**What is required**
Scan the entries below for the word "vector" and copy every line in which it occurs.

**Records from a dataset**
::::::
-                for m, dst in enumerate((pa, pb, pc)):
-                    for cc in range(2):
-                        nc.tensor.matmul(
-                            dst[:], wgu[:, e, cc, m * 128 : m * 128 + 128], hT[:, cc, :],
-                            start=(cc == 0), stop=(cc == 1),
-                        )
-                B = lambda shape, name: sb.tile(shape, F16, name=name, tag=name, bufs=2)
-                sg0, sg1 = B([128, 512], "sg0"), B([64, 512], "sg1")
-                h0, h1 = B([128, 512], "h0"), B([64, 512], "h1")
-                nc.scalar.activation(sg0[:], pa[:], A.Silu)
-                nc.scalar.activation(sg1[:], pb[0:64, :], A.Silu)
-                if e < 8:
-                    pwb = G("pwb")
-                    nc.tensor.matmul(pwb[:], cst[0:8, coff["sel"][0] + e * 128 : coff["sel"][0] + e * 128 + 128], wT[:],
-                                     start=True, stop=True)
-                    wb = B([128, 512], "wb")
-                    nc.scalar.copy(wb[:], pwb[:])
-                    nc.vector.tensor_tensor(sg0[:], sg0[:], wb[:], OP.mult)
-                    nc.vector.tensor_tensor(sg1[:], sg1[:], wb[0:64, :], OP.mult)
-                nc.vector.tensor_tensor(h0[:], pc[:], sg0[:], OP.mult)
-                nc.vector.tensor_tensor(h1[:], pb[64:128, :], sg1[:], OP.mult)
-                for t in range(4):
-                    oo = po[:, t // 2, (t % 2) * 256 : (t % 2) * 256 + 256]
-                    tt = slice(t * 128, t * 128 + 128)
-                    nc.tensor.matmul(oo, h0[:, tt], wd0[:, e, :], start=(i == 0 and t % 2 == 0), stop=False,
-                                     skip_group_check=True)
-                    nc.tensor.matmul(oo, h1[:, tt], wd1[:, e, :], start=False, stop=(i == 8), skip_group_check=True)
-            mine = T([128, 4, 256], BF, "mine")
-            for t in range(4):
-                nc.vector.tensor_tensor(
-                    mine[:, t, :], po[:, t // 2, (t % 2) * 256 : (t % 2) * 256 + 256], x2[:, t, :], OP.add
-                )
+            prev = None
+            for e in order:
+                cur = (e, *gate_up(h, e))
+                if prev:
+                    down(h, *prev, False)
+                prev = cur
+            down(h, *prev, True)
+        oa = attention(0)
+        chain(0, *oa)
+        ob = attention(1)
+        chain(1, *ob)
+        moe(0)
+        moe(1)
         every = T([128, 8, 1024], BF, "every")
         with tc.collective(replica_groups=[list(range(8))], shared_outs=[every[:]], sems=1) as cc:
::::::
**Output for this exercise**
-                    nc.vector.tensor_tensor(sg0[:], sg0[:], wb[:], OP.mult)
-                    nc.vector.tensor_tensor(sg1[:], sg1[:], wb[0:64, :], OP.mult)
-                nc.vector.tensor_tensor(h0[:], pc[:], sg0[:], OP.mult)
-                nc.vector.tensor_tensor(h1[:], pb[64:128, :], sg1[:], OP.mult)
-                nc.vector.tensor_tensor(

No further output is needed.